Umpiring information
- FC umpired: 1 (1949)

Career statistics
| Competition | First-class |
| Matches | 396 |
| Runs scored | 8,854 |
| Batting average | 17.49 |
| 100s/50s | 6/27 |
| Top score | 153 |
| Balls bowled | 256 |
| Wickets | 0 |
| Bowling average | – |
| 5 wickets in innings | – |
| 10 wickets in match | – |
| Best bowling | – |
| Catches/stumpings | 578/103 |
- Source: Cricinfo, 7 October 2009

= Leo Harrison =

English cricketer

Leo Harrison (8 June 1922 - 12 October 2016) was an English first-class cricketer who played for Hampshire from 1939 to 1966. Making his debut in the County Championship before the Second World War, Harrison played initially as a batsman and reserve wicket-keeper to Neil McCorkell, an arrangement which continued until McCorkell's retirement in 1951, and Hampshire's brief experiment with Ralph Prouton as first-choice wicket-keeper, after which Harrison assumed the role of first-choice wicket-keeper after 1953. He played 387 first-class appearances for Hampshire, out of a total of 396 career first-class matches, and was a member of Hampshire's 1961 County Championship winning team.

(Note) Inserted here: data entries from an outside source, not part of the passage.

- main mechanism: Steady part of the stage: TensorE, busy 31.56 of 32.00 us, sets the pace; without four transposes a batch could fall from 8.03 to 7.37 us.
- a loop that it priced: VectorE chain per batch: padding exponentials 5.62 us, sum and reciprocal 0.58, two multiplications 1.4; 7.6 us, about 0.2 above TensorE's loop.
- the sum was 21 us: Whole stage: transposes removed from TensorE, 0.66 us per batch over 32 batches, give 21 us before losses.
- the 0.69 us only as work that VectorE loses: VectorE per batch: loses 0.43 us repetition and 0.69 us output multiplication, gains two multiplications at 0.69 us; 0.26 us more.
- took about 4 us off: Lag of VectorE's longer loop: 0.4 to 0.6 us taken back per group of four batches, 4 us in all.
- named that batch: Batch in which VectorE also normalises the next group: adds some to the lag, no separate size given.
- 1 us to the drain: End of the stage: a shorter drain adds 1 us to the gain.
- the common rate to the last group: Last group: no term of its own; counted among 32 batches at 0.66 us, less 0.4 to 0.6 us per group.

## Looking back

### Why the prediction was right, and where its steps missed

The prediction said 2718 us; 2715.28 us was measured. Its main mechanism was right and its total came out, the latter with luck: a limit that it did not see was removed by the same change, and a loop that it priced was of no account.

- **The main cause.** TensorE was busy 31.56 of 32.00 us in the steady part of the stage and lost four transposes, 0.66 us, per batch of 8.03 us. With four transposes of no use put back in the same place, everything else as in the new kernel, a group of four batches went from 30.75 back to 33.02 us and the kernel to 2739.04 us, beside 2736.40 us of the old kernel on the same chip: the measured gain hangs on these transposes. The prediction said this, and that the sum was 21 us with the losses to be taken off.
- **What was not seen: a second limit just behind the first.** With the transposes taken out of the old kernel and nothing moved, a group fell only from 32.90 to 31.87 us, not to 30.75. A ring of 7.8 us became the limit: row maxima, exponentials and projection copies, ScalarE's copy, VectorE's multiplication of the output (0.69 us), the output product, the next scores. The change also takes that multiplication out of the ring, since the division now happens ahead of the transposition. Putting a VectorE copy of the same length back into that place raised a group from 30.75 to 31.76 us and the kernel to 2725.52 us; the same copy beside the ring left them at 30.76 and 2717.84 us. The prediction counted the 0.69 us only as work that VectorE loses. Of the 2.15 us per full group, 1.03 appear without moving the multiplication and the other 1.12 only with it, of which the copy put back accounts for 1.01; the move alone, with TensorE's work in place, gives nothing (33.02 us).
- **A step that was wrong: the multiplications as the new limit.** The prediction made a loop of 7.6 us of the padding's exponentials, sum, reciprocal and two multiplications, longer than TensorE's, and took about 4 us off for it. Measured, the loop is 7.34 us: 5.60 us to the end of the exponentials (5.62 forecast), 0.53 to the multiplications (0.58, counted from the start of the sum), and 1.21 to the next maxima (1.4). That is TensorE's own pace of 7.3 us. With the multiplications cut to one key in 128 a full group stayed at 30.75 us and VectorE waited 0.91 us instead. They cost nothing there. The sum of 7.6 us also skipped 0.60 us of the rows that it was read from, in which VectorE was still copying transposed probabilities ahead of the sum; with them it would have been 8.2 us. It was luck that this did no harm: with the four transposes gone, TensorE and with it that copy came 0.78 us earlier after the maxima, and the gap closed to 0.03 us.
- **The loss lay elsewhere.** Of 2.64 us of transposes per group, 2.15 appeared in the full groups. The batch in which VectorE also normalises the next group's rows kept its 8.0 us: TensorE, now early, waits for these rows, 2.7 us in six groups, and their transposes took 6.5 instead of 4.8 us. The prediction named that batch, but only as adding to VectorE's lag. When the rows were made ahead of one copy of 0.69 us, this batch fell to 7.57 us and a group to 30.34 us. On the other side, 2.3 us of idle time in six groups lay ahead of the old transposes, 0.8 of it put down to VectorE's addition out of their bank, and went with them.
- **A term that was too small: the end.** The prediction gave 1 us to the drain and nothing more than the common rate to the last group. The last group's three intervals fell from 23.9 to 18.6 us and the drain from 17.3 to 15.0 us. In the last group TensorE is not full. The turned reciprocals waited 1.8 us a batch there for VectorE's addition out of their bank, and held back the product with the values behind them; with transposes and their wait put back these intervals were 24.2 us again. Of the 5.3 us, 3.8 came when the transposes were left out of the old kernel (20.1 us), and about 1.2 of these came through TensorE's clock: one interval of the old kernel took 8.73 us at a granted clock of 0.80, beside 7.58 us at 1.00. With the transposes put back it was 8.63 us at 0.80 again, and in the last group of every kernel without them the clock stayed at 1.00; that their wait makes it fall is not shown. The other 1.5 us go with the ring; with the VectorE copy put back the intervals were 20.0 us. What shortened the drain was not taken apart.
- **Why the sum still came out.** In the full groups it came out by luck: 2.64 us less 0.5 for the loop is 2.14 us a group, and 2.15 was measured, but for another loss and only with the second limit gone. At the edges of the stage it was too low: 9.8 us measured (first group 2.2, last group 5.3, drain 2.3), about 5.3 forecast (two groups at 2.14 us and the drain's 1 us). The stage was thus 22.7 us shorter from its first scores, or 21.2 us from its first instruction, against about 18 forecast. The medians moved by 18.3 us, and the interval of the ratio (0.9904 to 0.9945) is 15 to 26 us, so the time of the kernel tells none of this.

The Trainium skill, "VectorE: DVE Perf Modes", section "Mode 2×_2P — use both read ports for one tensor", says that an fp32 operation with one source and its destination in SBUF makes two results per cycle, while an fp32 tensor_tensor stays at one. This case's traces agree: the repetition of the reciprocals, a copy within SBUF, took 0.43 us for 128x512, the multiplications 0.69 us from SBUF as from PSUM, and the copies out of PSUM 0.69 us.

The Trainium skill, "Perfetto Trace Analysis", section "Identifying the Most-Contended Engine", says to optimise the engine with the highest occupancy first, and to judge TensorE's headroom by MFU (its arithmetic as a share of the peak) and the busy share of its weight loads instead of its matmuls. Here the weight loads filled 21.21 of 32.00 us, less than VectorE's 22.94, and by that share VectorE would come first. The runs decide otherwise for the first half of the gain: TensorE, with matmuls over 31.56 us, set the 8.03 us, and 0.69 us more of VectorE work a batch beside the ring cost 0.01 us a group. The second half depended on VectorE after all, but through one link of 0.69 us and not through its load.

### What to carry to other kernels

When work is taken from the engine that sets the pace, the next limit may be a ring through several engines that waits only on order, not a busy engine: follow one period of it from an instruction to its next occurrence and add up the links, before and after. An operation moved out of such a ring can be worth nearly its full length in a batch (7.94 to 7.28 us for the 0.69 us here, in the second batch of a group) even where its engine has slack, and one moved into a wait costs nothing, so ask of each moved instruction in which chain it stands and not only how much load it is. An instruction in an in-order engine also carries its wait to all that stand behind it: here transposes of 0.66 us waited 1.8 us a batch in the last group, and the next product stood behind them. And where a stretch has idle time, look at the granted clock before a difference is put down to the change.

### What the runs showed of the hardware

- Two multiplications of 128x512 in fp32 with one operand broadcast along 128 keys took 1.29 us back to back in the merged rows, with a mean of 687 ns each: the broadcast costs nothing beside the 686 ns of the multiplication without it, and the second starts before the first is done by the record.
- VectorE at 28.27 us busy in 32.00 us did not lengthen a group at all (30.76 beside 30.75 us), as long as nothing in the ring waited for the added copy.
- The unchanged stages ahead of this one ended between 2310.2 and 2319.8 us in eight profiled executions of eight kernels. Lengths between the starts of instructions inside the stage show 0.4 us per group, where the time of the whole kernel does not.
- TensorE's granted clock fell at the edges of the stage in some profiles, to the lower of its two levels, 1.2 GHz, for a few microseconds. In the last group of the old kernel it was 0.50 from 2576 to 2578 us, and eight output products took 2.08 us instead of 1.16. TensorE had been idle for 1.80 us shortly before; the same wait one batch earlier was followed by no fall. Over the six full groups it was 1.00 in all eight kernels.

During his career, he scored nearly 9,000 runs and took over 680 dismissals in the field, including 103 stumpings as wicket-keeper. Despite failing eyesight, which had kept him out of frontline service during the Second World War, Harrison was known as a wicket-keeper who would often stand up the stumps to fast bowlers, most notably Derek Shackleton. After retiring from playing, Harrison succeeded Arthur Holt as Hampshire coach in 1965, an appointment he would hold until 1970 when he left to go into business.

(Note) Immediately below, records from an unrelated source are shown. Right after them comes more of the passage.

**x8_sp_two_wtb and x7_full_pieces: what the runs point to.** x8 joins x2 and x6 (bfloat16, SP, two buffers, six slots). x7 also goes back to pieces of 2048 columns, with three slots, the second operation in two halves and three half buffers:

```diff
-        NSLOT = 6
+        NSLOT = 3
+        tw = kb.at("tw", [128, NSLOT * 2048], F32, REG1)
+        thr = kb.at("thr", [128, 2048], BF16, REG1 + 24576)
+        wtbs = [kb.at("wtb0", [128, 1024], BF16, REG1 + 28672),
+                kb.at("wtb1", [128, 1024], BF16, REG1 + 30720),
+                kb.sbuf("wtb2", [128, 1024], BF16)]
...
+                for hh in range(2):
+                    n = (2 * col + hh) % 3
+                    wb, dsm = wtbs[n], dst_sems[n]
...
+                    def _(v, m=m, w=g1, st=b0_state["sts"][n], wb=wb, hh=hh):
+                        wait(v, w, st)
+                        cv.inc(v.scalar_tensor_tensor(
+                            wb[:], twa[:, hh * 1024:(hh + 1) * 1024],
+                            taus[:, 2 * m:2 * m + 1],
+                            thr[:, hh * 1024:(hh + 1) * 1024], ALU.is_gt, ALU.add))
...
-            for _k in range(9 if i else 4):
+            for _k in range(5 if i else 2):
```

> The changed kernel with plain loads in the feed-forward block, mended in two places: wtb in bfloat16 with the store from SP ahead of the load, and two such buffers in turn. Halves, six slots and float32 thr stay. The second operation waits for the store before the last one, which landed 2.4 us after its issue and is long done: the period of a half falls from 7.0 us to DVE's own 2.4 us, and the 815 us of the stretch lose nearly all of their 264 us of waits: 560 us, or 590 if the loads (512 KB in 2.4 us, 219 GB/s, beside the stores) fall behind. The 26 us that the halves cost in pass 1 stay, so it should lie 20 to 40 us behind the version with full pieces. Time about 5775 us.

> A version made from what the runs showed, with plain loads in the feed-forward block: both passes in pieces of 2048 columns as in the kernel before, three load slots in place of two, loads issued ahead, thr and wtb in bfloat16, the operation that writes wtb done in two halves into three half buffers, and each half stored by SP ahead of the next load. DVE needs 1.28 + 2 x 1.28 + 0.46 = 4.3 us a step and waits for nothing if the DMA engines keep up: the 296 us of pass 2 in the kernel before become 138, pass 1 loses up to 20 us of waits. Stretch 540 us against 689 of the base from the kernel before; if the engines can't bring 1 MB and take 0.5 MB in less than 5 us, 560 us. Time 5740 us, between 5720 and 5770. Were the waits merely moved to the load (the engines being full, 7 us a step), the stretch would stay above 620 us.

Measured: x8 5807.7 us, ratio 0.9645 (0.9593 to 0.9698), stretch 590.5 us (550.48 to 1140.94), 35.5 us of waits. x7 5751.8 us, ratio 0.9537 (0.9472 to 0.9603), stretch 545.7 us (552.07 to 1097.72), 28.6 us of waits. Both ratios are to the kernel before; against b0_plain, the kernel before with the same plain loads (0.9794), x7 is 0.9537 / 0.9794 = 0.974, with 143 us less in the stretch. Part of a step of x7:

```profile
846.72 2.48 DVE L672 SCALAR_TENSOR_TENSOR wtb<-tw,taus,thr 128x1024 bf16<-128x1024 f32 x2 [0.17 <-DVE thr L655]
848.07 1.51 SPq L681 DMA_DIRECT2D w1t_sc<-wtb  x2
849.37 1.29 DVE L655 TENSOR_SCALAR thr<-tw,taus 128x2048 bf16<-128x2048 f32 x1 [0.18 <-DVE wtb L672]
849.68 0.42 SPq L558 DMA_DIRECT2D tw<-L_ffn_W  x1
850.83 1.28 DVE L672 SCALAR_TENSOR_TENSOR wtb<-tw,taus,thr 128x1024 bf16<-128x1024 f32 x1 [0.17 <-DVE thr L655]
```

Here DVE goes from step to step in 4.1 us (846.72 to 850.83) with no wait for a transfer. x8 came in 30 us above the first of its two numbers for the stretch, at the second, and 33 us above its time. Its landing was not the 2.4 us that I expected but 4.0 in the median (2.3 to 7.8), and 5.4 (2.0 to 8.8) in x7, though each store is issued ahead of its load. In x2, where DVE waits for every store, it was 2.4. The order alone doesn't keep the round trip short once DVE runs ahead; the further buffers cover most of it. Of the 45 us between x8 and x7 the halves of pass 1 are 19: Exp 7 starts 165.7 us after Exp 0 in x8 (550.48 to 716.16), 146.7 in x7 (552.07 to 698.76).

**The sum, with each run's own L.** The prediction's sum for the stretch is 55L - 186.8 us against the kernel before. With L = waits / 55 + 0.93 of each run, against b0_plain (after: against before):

==Early left and pre-war cricket==
The son of a builder, Harrison was born in Mudeford (then in Hampshire) in June 1922. He was educated at Twynham School, and joined the Hampshire ground staff straight after completing his education in 1937. Aged 17, he made his first-class debut for Hampshire against Worcestershire at Bournemouth in the 1939 County Championship, with him playing in the following fixture against Yorkshire. Harrison served in the Royal Air Force during the Second World War, but failed the eyesight test to become a pilot, and instead spent the war making flying instruments for Bomber Command in Slough, as well as serving on airfields in Yorkshire and East Anglia.

==Post-war cricket==
===Understudy to Neil McCorkell===
During the war his eyesight had continued to deteriorate, necessitating him to wear spectacles. Following the war, the new Hampshire captain and secretary Desmond Eagar inherited an ageing pre-war side, but was determined to build a younger team using local talent — amongst them Harrison. He played seven times for Hampshire in the 1946 County Championship, and while still serving in the RAF, he played for the Royal Air Force cricket team against 	Worcestershire, in addition to making four appearances for the Combined Services; for both teams, he would play alongside his Hampshire teammate Alan Shirreff. During the early part of his post-war career with Hampshire, Harrison would play solely as a batsman, with the wicket-keeping duties being occupied by Neil McCorkell. He established himself in the Hampshire eleven in 1947, making 22 appearances in which he scored 567 runs at an average of 20.25. He made the same number of appearances in 1948, but generally struggled with the bat, scoring 256 runs at an average of 8.82; he did however find increased wicket-keeping opportunities when deputising for McCorkell.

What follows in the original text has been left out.